What is Clustering?
The concept of clustering has been actively used for the past decade to provide high performance and high availability computers. Referring to the procedure of connecting more than one computing unit together across a network to provide a parallel processing environment. This provision allows the distribution of processes across the computers.
Beowulf Supercomputers - The origins of clustering.
Compute Clusters for High Performance - suitable for modelling, rendering and compiling.
High Availability Clusters - suitable for database replication servers or website serving.
Beowulf Supercomputers
The term Beowulf Supercomputer was coined in the mid 90's by Thomas Sterling and Don Becker at NASA-Goddard, describing a dedicated cluster constructed from commodity hardware and running open source software. There are two classes of Beowulf, a Class I describes a cluster based completely on commodity hardware, making use of standard technology generally far less expensive than Class II clusters which utilise specialised hardware to improve performance.
Beowulfs are designed with High Performance in mind, originally the concept was to provide supercomputing power at commodity prices, but now clusters dominate the Top500 Top500.org rankings - a list of the Top 500 supercomputers in the world.
Clusters for High Performance
High Performance computing clusters designed for intensive processing applications provide high numbers of computing cycles.
Message Passing and Shared Memory
There are two types of High Performance Computers competing in the HPC market, message passing clusters and shared memory machines. Message passing clusters make use of networks such as Gigabit Ethernet, Infiniband and Myriad to provide interprocessor communication. Shared memory generally provides many processors which have direct access to memory and disks, i.e. they are on the same board. Shared memory machines may also be clustered to improve performance. Message passing is a significantly cheaper alternative to using shared memory machines and can provide similar levels of performance.
Distributed Processing
There are numerous versions of message passing implementations available.
- One of the earliest is Parallel Virtual Machine (PVM).
- Message Passing Interface (MPI) is a more modern implementation
- Then MPI-CH is another version
- Local Area Multicomputer (LAM)
Many of these are designed to work best with C++ and Fortran however there are other implementations for different languages, such as Java and C#.
Distributed Rendering
Distributed Rendering can significantly speed up the production of complex graphics and animations. Rendering is one of the most scalable processes, double the number of nodes and you double the speed. There are two straight foreward methods of distributed rendering. Splitting up a single scene into smaller parts and rendering in parallel and rendering a animation in parallel.
Read about Render Farm Architecture >>
Distributed Compiling
Distributed compiling is important when writing large programs or recompiling a program for a different architecture.

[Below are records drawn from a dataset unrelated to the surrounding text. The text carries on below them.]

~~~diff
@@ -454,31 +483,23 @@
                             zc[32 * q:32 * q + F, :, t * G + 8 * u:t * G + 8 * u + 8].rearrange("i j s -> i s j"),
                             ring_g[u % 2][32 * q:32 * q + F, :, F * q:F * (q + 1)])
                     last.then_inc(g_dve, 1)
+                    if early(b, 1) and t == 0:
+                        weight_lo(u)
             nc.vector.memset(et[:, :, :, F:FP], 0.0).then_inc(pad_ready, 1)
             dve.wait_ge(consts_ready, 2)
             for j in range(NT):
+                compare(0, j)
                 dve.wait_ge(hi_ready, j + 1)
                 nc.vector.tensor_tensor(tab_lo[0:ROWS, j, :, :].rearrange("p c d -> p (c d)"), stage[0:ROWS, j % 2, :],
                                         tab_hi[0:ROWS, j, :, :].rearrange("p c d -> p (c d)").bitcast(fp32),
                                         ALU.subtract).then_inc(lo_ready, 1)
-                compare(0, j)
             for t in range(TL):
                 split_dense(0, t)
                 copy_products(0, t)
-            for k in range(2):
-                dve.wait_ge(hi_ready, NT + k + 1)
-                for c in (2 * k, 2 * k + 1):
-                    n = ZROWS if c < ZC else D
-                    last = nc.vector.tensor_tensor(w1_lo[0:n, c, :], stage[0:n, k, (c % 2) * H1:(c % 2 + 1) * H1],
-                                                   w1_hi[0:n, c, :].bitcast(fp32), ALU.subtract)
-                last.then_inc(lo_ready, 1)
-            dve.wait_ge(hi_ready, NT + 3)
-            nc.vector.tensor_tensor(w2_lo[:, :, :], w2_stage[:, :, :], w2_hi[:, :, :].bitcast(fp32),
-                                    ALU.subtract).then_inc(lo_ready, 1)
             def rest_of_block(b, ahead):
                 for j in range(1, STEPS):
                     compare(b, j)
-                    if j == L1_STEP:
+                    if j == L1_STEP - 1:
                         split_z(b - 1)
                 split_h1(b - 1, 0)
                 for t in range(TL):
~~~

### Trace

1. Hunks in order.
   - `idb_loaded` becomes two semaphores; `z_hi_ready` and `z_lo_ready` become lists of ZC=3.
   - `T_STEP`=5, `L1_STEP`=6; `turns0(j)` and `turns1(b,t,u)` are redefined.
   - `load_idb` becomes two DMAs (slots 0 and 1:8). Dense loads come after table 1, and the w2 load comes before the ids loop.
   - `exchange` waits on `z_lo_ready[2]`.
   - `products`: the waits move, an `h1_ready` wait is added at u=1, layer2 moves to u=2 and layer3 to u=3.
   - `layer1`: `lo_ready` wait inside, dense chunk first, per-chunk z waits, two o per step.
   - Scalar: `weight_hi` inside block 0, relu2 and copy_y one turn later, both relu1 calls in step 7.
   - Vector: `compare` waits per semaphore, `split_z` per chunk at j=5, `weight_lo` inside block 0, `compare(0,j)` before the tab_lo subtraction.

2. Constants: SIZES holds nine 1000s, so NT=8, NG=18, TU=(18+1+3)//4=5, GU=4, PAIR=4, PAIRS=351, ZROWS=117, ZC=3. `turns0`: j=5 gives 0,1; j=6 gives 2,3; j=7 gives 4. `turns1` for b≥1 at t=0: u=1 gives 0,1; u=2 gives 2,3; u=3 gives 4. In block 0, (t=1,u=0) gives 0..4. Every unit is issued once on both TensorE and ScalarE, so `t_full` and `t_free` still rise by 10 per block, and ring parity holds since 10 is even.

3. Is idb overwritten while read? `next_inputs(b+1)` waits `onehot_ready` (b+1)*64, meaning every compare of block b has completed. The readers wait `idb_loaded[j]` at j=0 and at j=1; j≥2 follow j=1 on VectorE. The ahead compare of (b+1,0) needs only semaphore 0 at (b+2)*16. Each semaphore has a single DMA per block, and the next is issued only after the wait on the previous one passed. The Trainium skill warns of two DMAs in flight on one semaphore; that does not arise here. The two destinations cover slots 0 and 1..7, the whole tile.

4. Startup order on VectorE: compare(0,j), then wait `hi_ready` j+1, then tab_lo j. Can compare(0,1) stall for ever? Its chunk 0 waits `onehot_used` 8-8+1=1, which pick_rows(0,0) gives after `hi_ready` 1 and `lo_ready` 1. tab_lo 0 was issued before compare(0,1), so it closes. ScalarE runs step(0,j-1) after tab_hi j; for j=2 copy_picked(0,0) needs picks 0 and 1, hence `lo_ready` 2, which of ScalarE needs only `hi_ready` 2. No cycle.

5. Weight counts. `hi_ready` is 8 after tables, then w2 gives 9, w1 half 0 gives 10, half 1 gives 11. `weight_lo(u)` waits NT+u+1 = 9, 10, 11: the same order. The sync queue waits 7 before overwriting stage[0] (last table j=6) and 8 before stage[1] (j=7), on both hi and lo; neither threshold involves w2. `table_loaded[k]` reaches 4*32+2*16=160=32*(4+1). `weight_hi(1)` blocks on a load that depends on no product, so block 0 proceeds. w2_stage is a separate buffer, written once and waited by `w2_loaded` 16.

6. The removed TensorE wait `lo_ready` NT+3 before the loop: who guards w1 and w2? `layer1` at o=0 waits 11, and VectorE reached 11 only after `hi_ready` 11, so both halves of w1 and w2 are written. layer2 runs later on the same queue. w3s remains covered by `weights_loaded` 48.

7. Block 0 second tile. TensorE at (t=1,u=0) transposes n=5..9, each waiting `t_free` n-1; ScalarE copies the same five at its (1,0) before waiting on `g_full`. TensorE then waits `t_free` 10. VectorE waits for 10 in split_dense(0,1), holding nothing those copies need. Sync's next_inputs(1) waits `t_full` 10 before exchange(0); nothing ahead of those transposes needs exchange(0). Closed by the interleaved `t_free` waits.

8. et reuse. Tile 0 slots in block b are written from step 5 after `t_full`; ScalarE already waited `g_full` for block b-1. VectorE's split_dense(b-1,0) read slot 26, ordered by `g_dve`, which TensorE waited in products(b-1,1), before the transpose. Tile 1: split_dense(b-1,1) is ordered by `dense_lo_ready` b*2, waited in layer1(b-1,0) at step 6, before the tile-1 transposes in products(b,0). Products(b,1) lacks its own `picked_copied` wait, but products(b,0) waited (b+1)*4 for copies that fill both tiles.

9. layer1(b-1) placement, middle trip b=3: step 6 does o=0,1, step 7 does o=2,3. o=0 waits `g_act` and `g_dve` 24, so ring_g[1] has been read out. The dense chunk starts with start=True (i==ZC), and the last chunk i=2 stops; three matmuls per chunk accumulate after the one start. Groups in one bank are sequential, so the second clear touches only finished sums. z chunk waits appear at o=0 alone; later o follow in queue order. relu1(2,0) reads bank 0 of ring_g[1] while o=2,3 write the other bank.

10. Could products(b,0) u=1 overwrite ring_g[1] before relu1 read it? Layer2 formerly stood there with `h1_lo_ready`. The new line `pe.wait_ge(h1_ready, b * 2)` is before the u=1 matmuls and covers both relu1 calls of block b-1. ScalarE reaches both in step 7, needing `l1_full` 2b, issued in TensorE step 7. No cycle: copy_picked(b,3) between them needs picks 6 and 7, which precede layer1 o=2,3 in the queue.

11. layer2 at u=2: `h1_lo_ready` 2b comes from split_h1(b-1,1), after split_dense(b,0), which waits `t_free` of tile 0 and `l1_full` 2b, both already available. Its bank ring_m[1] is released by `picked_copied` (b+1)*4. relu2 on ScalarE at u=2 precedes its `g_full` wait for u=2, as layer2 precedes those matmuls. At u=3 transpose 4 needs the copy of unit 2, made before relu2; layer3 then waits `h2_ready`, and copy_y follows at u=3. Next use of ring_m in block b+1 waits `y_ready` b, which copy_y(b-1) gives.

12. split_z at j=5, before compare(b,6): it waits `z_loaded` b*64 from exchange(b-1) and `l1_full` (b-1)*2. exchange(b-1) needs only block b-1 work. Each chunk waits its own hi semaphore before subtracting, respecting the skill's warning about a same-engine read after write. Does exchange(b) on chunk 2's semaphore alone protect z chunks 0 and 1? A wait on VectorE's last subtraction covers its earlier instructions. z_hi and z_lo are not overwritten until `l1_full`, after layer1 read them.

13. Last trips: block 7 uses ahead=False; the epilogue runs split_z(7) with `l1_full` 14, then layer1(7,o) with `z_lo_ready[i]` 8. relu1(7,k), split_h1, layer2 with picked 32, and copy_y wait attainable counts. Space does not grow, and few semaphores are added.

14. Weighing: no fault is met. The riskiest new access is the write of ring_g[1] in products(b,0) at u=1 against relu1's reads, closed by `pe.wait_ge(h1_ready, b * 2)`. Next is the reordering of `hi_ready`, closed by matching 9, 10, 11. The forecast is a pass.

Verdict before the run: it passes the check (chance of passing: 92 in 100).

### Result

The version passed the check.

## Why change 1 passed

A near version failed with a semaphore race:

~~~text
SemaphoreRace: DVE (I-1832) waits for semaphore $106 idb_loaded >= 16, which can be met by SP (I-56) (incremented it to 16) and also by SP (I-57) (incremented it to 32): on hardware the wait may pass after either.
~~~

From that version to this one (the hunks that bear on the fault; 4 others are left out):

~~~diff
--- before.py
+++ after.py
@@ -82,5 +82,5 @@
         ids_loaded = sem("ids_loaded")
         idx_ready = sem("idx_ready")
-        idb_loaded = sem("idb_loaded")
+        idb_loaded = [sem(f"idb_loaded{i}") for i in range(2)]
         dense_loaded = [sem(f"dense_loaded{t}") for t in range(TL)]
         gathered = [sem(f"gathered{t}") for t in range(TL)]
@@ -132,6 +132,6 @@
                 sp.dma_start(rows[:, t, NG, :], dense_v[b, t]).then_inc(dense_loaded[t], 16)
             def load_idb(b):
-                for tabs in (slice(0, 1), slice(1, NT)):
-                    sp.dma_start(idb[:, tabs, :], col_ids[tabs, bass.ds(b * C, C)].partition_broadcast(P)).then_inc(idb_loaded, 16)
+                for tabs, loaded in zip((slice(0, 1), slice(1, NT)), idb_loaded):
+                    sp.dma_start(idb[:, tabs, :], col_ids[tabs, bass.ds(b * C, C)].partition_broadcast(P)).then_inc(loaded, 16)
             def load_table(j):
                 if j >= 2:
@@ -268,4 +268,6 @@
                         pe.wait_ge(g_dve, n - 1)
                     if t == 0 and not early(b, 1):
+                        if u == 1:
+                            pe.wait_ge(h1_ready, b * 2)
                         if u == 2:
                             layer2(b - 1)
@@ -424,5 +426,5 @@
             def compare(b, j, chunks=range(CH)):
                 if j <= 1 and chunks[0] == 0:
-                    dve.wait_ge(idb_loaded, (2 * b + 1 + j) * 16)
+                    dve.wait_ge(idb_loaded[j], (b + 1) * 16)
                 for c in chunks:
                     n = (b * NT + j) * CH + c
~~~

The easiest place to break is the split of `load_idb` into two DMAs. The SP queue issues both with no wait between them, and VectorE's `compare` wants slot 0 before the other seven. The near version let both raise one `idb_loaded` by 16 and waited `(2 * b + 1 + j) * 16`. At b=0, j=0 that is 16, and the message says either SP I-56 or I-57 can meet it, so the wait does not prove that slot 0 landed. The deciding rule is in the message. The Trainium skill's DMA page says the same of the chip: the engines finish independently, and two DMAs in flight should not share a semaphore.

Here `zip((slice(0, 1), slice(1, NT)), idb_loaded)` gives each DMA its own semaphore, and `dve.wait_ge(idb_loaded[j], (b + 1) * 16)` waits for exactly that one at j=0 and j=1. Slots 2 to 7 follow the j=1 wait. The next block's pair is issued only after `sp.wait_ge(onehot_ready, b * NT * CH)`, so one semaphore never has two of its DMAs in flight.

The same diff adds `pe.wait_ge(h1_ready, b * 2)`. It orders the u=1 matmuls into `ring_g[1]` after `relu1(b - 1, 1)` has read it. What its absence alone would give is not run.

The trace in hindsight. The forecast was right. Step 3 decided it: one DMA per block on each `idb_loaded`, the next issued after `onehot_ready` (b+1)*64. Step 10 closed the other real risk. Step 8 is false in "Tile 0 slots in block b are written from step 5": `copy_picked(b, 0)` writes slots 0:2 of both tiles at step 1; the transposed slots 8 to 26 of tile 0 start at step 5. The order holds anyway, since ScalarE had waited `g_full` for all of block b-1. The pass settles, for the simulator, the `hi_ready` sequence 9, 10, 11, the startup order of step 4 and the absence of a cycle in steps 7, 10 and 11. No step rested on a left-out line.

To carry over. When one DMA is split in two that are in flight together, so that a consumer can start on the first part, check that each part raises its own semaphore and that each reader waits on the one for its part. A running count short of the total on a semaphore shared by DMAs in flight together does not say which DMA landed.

Read about Compile Farm Architecture >>
Clusters for High Availability
High Availability clusters provide complete redundancy for maximum uptime and high load situations. They have become invaluable in the past 5-10 years in providing large websites with the capacity to deal with millions of visitors a second.
Database replication
Most large dynamic websites have realtime content creation regularly to an individual users specification, this can put a significant load on database servers. By using a replication service it is possible to spread the load across multiple machines and hence provide a responsive database backend.